Мы обезвредили четырнадцать мин и могли поклясться, что не пропустили ни одной. Пловцы‑наблюдатели были распределены по фронту так, что внимательно осматривали каждый фут. Увидев мину, они выпускали наверх желтый буй. Флажки на фалах точно отмечали глубину, и офицеры на мостике, следя по гидрографической карте, давали команду приподнять или опустить наблюдателя, так что он всегда плыл в трех футах над дном. Курс меняли каждые полчаса, и пловцы чередовались в конце галса.

Мы очень гордились своим карнавальным судном. Из двадцати наблюдателей только двое ныряли прежде. Боясь, как бы новички не запутались в коварной сети минного заграждения, мы внимательно следили за ними. Все они быстро стали настоящими человекорыбами.

Когда пришла пора подрывать наши находки, новые аквалангисты получили самостоятельную задачу: подготовить к взрыву отмеченные буями мины. Они восприняли это задание как праздник…

Одной из второстепенных задач Группы подводных изысканий была в то время подводная фотография. Нас попросили заснять, как действуют «антиасдиковые пилюли»; в итоге появился на свет первый фильм о подводной лодке в ее стихии.

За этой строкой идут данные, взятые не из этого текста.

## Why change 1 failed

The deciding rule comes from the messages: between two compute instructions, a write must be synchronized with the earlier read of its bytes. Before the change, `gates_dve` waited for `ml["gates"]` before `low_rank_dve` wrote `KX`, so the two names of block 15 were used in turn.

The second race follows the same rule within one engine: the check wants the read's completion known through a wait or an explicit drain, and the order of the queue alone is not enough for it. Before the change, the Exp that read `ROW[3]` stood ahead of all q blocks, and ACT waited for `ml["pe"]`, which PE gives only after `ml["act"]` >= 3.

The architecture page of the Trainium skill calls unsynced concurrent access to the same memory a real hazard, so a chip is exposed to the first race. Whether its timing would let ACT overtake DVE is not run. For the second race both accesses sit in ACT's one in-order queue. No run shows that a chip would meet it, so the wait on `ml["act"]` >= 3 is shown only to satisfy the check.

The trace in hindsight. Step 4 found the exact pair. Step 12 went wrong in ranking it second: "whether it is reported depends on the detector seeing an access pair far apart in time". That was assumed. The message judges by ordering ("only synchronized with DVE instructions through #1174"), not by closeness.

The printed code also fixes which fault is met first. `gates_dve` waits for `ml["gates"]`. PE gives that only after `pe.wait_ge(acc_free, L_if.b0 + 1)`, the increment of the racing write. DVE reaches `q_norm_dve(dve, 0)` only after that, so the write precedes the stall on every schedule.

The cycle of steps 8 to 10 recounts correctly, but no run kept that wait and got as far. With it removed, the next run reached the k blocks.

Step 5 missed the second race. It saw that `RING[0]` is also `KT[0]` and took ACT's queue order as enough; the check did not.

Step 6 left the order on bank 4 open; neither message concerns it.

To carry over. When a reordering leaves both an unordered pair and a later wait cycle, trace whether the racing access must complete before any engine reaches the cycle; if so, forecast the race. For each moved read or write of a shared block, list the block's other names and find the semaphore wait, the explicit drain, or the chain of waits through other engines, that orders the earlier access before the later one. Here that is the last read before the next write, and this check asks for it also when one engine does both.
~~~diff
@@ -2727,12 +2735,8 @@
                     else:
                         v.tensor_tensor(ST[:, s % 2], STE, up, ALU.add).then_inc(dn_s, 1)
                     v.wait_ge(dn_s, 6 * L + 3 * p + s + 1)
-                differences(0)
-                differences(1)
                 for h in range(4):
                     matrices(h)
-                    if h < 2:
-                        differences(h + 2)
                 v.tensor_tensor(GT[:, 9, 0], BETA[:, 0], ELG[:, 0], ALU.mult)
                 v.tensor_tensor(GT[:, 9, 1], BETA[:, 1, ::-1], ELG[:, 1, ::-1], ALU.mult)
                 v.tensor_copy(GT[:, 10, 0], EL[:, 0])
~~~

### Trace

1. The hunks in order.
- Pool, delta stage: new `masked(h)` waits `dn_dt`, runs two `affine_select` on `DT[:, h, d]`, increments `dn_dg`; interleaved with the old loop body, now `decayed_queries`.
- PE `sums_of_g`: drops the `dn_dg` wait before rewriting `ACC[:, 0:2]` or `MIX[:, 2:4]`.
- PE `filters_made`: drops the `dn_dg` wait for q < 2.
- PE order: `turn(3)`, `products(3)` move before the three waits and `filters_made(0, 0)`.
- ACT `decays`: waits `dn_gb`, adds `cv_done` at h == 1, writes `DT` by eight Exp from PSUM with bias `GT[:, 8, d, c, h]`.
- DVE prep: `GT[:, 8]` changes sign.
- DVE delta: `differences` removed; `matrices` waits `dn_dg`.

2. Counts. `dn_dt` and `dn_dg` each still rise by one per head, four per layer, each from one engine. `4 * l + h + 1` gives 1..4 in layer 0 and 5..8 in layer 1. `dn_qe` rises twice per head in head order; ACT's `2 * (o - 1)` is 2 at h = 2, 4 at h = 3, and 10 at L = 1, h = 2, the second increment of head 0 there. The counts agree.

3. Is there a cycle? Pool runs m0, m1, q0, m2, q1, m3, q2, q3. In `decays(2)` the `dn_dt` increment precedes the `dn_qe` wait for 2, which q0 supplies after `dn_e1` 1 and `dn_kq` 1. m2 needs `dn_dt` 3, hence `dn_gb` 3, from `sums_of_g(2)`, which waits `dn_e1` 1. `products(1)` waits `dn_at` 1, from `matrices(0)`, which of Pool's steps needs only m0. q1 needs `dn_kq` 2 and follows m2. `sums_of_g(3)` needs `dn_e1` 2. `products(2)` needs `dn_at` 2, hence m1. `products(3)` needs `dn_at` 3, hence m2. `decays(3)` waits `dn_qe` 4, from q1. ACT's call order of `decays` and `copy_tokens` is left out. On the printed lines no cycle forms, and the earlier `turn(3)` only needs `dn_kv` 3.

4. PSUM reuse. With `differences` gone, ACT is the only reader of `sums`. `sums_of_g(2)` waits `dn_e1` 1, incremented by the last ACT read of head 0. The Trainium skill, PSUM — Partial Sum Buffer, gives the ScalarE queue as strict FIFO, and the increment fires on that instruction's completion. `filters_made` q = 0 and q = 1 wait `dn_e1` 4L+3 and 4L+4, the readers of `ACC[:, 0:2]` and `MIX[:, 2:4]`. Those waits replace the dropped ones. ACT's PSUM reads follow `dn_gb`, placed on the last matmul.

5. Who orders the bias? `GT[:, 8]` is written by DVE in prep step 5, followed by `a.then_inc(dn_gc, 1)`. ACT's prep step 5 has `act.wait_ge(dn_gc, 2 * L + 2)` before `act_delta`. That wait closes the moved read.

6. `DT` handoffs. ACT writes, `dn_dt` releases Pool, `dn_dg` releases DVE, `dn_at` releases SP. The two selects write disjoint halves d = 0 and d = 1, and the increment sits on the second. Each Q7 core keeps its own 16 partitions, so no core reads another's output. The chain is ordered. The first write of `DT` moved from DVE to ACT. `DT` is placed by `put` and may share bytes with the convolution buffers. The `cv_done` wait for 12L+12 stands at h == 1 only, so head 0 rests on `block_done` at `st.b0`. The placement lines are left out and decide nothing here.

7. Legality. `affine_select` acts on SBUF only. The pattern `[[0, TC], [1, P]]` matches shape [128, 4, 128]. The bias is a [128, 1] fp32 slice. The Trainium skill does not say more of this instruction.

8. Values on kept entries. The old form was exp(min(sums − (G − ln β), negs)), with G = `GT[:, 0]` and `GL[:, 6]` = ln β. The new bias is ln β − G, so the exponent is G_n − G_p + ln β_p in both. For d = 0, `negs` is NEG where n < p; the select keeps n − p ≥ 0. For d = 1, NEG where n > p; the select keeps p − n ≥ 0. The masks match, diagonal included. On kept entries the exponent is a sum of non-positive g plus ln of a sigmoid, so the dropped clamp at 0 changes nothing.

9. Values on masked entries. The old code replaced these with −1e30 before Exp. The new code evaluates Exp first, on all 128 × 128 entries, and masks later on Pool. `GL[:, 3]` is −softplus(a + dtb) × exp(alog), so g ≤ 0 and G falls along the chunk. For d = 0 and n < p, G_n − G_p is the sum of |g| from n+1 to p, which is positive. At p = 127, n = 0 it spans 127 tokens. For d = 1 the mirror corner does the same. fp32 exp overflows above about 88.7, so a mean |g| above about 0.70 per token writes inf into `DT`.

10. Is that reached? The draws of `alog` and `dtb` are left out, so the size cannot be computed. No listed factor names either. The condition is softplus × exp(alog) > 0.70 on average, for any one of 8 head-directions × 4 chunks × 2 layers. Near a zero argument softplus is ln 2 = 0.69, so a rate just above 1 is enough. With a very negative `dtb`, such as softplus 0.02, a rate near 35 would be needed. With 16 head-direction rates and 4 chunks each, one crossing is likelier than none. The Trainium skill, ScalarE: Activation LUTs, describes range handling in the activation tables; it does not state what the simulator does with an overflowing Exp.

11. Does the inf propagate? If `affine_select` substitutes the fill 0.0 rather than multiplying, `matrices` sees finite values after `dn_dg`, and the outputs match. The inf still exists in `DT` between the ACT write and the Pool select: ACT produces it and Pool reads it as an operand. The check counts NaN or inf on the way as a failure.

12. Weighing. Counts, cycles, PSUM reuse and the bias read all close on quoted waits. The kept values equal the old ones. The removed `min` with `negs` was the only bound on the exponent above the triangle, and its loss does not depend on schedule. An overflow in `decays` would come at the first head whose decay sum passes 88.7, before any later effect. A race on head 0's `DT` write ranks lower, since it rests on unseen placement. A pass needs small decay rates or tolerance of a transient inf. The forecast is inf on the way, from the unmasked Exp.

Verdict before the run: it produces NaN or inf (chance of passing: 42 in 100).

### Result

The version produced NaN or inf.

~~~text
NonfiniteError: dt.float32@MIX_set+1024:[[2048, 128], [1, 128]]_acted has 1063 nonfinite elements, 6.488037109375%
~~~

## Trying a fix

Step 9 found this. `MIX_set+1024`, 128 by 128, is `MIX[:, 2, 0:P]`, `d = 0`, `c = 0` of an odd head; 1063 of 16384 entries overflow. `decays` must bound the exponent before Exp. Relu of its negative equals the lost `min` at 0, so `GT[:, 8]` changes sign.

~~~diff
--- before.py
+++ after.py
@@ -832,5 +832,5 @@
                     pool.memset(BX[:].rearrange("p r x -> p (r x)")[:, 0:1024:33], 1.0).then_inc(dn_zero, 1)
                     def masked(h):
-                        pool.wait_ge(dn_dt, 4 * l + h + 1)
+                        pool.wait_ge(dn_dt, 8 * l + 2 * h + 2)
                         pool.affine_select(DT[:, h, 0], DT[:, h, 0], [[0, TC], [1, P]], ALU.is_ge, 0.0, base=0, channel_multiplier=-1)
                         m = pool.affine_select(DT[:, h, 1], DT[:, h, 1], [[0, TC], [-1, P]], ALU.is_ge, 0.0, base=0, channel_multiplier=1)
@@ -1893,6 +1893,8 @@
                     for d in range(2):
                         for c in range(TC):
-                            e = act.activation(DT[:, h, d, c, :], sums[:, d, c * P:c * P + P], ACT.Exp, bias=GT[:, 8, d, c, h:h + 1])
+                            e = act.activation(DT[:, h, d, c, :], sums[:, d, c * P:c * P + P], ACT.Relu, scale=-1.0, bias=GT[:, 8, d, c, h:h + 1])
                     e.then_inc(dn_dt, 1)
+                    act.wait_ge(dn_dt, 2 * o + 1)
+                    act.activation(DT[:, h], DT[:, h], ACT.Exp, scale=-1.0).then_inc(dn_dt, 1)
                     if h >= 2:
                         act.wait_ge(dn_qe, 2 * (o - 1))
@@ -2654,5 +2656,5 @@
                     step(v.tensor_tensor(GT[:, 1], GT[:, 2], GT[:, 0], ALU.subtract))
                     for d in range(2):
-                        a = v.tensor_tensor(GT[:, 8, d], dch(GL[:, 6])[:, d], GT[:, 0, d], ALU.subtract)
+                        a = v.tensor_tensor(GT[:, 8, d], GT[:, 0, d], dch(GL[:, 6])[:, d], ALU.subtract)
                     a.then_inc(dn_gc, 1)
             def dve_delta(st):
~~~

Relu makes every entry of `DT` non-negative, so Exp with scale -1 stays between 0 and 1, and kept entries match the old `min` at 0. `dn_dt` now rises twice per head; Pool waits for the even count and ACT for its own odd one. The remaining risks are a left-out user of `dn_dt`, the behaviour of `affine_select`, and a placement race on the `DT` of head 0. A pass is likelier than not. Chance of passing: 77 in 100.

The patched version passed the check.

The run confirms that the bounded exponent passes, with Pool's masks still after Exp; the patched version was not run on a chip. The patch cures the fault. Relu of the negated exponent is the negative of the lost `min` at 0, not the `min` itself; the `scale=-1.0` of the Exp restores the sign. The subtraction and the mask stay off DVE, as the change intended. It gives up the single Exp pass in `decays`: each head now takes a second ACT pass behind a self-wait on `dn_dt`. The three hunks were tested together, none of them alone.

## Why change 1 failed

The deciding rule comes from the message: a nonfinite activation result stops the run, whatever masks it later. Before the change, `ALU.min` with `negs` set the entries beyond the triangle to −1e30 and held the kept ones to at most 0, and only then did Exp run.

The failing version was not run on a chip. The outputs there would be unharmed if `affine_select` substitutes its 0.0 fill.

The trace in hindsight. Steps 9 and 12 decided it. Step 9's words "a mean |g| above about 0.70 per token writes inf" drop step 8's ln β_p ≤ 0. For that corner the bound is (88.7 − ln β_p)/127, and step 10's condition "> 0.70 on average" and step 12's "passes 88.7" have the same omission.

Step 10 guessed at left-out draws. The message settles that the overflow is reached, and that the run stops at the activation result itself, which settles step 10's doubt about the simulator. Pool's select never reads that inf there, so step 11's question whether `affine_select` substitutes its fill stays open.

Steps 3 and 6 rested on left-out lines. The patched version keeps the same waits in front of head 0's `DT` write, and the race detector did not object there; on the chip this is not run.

Асдик – это подводный эквивалент радара, ультразвуковой прибор, которым союзники выслеживали подводные лодки. В ответ нацисты придумали «антиасдиковую пилюлю». С преследуемой лодки выбрасывали маленькую коробочку, сбалансированную так, что она повисала в воде. Коробочка непрерывно выделяла пузырьки воздуха, имитируя шум работающего мотора; уловив его, преследователи обрушивали на ложную мишень град глубинных бомб. Достаточно было одной подводной лодке набросать побольше таких коробочек, и противнику казалось, что в пучине притаилась грозная эскадра.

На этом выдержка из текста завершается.